Hedge funds are increasingly valuing gold and silver, as recent data from the Commodity Futures Trading Commission (CFTC) shows a rise in bullish bets among money managers. The latest Commitments of Traders report for the week ending August 20 reveals that while speculative gross long positions in Comex gold futures were reduced by 18,298 contracts to 222,142, short positions increased by 2,908 contracts to 28,837. This adjustment brings gold’s net long positions to 193,305 contracts, marking the highest level of bullish speculative interest since early March 2020, when the Federal Reserve cut interest rates during the initial stages of the COVID-19 pandemic.
Despite gold prices reaching record highs and silver trading at a six-week peak, analysts suggest the precious metals market remains relatively balanced, with minimal speculative excess. December gold futures recently traded at $2,350 per ounce, showing a slight increase of 0.15% for the day.

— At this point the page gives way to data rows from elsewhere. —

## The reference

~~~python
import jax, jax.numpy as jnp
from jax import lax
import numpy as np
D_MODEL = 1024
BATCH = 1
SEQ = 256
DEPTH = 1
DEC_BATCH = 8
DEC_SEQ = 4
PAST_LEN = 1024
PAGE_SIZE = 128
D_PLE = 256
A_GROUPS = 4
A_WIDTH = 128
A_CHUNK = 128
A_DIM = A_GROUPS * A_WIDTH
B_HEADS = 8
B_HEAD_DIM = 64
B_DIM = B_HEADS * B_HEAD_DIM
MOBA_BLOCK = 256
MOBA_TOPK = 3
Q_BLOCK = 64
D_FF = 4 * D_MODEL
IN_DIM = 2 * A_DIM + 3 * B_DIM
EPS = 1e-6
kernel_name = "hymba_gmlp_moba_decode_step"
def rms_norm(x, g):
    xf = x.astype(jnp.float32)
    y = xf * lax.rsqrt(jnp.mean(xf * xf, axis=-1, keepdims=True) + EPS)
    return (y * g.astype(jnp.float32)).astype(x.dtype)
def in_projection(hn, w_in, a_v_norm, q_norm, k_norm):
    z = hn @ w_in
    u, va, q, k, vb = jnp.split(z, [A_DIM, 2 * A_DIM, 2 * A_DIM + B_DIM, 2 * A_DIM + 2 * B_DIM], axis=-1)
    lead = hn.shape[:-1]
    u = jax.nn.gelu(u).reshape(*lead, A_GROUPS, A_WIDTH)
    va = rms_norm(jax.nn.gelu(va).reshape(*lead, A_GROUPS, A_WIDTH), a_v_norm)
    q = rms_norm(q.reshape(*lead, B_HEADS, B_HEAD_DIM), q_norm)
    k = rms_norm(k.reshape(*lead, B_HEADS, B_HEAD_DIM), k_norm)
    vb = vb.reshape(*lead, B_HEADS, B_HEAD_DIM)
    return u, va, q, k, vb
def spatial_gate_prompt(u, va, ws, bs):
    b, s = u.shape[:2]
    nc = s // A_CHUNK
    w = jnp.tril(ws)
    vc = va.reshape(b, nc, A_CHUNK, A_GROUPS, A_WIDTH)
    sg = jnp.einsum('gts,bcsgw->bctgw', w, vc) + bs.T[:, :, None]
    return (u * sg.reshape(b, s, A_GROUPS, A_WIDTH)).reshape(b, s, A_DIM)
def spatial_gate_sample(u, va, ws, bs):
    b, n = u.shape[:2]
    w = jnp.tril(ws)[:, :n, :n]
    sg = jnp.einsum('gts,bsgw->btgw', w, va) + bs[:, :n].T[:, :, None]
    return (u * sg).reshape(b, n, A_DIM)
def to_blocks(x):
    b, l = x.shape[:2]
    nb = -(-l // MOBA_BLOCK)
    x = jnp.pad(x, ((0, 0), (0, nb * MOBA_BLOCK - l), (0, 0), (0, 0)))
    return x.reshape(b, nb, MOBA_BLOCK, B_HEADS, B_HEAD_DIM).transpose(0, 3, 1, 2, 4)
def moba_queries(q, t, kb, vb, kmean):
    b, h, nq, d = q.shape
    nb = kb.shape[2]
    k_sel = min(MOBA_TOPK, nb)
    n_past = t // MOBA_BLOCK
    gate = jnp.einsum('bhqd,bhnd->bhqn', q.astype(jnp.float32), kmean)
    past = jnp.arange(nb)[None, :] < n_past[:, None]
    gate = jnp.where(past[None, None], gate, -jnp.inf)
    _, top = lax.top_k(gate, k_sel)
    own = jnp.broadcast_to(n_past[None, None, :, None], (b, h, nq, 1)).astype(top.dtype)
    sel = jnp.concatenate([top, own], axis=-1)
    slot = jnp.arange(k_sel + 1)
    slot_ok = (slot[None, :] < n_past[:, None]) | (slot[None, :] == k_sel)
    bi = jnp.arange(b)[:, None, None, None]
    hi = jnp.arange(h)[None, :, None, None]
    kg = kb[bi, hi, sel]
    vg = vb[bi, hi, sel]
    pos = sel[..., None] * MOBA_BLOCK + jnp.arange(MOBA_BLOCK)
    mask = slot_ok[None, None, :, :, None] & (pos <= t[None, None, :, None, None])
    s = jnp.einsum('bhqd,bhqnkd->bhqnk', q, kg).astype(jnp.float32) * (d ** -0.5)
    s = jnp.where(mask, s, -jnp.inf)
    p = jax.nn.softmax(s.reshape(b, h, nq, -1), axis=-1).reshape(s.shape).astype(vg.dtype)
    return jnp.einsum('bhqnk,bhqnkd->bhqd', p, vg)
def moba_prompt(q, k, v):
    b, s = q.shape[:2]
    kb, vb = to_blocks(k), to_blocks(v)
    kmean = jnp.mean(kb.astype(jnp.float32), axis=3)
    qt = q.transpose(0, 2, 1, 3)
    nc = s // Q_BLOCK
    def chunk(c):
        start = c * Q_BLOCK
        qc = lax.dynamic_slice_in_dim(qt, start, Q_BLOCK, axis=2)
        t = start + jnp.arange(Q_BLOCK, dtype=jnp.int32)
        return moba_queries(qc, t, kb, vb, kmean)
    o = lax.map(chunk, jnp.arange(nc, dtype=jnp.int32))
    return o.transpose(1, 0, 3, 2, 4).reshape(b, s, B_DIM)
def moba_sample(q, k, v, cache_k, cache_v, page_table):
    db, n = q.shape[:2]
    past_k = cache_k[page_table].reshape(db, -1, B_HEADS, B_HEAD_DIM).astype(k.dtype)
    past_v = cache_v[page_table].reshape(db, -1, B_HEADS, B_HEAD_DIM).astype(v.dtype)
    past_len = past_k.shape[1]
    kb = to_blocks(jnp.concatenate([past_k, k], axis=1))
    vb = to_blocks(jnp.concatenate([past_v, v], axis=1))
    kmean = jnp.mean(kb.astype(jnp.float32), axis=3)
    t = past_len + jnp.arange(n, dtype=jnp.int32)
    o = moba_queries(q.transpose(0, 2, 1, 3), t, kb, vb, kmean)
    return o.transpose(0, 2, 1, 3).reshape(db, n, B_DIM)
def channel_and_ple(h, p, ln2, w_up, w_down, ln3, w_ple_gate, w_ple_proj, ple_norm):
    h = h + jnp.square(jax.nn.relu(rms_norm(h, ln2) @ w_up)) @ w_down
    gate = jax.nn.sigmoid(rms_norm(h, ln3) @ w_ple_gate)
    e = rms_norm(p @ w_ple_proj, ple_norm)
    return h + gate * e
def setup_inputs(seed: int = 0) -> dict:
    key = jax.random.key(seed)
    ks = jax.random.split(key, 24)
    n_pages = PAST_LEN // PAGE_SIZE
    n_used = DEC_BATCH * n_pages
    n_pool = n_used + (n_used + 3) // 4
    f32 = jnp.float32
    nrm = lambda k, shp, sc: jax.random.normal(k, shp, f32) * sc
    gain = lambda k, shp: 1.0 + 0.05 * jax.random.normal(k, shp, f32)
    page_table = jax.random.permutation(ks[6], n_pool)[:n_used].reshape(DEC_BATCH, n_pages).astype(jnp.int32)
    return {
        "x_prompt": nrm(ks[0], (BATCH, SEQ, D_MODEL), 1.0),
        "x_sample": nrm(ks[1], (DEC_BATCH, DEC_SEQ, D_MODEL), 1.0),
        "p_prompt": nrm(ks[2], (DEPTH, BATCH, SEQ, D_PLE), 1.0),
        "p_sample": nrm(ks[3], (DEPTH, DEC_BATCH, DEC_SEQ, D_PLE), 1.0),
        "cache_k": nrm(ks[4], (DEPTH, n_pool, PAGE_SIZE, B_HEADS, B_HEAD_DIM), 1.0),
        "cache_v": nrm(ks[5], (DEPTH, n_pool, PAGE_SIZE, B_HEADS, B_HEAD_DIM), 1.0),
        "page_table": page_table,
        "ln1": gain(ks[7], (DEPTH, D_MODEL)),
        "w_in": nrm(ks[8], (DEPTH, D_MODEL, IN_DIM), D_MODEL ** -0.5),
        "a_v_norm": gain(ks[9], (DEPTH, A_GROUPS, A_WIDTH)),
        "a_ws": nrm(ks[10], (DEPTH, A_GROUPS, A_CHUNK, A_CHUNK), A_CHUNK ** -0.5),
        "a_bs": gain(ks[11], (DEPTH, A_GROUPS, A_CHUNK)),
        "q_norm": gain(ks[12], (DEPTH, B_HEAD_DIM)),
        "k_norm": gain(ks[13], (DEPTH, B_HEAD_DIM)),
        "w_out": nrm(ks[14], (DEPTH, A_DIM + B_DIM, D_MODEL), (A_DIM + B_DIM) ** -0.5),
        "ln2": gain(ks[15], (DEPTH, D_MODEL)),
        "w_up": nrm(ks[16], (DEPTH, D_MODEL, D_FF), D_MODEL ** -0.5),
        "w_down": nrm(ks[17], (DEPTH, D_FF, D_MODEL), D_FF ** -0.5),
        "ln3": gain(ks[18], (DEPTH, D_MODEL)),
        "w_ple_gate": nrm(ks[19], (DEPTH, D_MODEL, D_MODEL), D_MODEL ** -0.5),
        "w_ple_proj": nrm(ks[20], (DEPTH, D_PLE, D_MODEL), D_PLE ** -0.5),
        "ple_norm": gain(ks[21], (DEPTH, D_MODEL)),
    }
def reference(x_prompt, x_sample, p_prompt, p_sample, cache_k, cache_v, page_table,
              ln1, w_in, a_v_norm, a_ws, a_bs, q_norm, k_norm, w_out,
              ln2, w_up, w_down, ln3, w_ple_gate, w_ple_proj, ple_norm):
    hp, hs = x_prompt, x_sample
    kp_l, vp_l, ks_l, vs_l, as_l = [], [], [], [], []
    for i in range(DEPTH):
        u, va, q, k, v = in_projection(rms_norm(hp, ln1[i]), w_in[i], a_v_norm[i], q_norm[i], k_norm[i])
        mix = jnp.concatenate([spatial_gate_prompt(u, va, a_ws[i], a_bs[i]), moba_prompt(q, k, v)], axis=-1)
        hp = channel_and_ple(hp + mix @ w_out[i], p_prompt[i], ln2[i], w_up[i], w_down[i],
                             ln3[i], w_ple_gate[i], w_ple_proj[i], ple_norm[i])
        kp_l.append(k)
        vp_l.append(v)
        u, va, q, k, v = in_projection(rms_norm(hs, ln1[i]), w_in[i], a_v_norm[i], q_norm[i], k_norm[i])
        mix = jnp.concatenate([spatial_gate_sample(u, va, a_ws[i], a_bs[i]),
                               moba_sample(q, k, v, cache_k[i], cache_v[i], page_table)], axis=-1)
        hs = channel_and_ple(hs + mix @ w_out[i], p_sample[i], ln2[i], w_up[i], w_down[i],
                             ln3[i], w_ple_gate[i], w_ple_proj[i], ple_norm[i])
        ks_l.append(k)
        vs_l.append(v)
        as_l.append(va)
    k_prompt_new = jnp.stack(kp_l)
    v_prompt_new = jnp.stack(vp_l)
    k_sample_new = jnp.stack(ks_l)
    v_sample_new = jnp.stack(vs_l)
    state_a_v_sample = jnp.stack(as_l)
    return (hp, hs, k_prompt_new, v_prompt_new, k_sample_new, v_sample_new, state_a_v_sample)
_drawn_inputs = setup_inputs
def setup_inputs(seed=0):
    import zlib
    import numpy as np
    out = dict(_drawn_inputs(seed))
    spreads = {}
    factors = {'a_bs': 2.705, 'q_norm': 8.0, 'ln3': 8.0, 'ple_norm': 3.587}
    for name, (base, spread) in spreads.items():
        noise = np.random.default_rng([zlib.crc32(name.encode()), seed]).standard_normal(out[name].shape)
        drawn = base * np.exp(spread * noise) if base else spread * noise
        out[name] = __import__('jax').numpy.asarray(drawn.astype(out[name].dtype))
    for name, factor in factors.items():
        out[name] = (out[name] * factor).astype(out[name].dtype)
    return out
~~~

Though speculative positioning is at a four-year high, the increase has been gradual, with relatively stable speculative activity since March. Joy Yang, Global Head of Index Product Management at MarketVector Indexes, noted that gold has been building a robust foundation as it continues to set new highs.

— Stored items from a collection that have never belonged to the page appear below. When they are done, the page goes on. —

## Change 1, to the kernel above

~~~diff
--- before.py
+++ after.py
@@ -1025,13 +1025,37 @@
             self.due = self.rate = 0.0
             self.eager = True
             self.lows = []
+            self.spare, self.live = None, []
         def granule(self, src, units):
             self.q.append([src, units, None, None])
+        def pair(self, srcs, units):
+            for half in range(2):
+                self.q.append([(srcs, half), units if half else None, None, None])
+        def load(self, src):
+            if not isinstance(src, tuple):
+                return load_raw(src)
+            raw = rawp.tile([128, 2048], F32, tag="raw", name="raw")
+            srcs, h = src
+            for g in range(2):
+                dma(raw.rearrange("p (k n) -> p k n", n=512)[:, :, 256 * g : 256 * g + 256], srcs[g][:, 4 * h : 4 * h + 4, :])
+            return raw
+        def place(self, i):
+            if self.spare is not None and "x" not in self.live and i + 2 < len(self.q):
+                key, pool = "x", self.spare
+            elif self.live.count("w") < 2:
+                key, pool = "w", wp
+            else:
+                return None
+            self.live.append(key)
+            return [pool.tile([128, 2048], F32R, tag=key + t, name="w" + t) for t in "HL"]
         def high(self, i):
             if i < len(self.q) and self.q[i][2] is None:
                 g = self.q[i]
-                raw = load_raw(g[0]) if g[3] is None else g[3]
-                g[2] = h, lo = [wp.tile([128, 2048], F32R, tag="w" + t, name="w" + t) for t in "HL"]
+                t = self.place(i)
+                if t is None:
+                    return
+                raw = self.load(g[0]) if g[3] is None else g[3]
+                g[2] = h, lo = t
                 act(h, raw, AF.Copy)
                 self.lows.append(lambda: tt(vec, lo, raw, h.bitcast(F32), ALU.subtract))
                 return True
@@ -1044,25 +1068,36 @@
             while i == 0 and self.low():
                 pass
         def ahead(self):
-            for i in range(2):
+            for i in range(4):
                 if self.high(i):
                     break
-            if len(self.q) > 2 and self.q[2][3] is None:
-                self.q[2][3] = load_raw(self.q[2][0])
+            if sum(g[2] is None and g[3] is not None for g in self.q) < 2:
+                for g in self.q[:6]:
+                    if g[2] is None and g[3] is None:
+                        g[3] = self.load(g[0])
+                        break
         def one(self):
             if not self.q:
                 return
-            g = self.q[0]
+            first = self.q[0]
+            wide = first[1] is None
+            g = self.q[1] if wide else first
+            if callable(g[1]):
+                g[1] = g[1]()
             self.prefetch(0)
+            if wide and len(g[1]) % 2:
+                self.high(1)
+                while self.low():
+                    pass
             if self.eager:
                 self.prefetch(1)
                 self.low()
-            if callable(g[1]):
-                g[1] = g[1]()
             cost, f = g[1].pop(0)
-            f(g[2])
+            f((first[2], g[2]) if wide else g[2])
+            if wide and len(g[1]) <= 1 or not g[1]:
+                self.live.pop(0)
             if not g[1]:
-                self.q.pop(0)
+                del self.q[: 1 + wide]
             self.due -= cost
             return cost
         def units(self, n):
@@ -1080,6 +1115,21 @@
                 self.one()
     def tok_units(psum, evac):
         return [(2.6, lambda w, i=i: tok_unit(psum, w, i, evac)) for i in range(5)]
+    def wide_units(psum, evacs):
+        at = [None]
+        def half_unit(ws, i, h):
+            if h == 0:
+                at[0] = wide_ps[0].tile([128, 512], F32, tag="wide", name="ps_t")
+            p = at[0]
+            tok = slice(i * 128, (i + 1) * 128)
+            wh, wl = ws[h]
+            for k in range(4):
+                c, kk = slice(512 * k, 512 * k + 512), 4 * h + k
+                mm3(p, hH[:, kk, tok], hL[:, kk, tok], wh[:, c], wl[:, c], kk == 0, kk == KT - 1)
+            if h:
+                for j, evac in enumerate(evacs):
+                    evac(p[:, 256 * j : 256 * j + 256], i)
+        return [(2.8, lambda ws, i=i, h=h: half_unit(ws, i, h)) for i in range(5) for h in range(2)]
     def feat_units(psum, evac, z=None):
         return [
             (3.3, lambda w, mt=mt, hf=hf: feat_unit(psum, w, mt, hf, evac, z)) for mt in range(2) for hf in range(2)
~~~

Nicky Shiels, Head of Research & Metals Strategy at MKS PAMP, observed that recent inflows are about a quarter of those seen prior to the 2019 rate-cutting cycle. Nevertheless, she highlighted that current positioning levels are already above those of the previous cycle. Shiels indicated that despite high speculative positioning, gold still has potential for further gains.

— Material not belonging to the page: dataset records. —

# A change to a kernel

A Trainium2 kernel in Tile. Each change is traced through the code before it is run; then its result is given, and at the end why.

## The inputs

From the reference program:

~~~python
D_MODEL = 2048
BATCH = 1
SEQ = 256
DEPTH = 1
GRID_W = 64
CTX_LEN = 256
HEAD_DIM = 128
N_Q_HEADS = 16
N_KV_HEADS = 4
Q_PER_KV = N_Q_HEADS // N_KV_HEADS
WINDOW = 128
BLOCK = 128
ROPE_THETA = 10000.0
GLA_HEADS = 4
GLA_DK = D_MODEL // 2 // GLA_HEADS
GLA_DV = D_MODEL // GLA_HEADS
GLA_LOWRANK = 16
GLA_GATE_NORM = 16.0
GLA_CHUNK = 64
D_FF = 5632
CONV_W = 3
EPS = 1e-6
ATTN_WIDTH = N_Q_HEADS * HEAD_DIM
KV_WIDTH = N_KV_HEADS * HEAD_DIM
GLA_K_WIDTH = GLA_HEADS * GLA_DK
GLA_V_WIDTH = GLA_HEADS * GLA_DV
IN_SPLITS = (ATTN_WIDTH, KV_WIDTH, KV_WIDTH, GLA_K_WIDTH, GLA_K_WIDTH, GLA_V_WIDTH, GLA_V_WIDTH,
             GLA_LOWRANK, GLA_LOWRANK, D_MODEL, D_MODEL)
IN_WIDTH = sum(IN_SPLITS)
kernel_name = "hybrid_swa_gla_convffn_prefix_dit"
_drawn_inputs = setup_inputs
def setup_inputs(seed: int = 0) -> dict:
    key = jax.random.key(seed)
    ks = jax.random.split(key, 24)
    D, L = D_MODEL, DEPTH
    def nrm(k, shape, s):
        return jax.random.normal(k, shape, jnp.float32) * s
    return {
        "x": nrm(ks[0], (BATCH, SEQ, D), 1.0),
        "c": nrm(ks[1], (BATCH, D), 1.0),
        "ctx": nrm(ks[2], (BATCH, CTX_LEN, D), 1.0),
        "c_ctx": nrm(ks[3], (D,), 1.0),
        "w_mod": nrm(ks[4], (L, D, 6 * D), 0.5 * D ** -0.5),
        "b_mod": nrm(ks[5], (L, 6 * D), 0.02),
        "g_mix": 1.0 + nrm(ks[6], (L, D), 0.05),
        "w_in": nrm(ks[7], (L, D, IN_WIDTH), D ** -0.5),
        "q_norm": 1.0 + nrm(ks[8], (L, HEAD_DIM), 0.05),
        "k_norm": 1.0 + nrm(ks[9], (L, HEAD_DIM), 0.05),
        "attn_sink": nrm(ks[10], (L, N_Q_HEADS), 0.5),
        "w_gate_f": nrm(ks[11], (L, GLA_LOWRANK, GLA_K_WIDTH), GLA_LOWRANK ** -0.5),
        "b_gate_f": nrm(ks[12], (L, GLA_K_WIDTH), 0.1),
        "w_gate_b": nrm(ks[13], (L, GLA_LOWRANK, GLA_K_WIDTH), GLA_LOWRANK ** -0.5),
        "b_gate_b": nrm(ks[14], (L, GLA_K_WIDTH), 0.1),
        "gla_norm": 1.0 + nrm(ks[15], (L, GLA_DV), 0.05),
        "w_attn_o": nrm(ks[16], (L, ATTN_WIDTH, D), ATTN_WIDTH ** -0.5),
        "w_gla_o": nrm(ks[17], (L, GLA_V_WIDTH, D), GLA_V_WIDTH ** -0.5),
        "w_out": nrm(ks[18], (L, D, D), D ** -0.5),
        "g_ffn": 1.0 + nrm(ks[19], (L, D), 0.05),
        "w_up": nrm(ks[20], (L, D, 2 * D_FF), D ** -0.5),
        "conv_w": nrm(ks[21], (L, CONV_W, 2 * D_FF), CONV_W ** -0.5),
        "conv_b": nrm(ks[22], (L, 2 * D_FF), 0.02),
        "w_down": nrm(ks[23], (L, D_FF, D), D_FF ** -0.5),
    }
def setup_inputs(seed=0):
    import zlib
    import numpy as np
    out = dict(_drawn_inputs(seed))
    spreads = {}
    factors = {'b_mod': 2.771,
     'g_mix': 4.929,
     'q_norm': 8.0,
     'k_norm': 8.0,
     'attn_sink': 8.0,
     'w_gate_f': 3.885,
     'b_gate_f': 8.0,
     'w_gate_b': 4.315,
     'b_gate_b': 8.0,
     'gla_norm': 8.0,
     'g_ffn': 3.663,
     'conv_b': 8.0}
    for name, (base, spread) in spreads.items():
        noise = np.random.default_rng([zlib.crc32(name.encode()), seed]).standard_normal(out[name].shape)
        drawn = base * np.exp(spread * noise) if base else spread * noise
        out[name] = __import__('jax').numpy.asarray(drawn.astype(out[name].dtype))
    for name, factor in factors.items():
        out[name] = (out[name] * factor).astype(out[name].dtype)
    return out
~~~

Shiels also noted that the “Powell Pivot” and any resulting US dollar weakness could accelerate inflows into gold as the Federal Reserve’s easing cycle begins. TD Securities analysts pointed out that the current flows reflect discretionary money managers driven by factors like the anticipated cutting cycle, geopolitical tensions, deficits, lower rates, and a weakening dollar.
Attention is also shifting towards silver, which has held above $29 per ounce. The CFTC report shows that money-managed gross long positions in Comex silver futures increased by 3,712 contracts to 39,517, while short positions decreased by 2,793 contracts to 9,678. Silver’s net length stands at 29,839 contracts, reaching a one-month high. During the survey period, silver prices rebounded above $30 an ounce, outperforming gold as the gold/silver ratio decreased to around 84 points, down from 90 at the start of the month.
Both gold and silver are benefiting from a weaker US dollar, which has fallen more than 4% since the beginning of the month, enhancing their attractiveness as investment assets.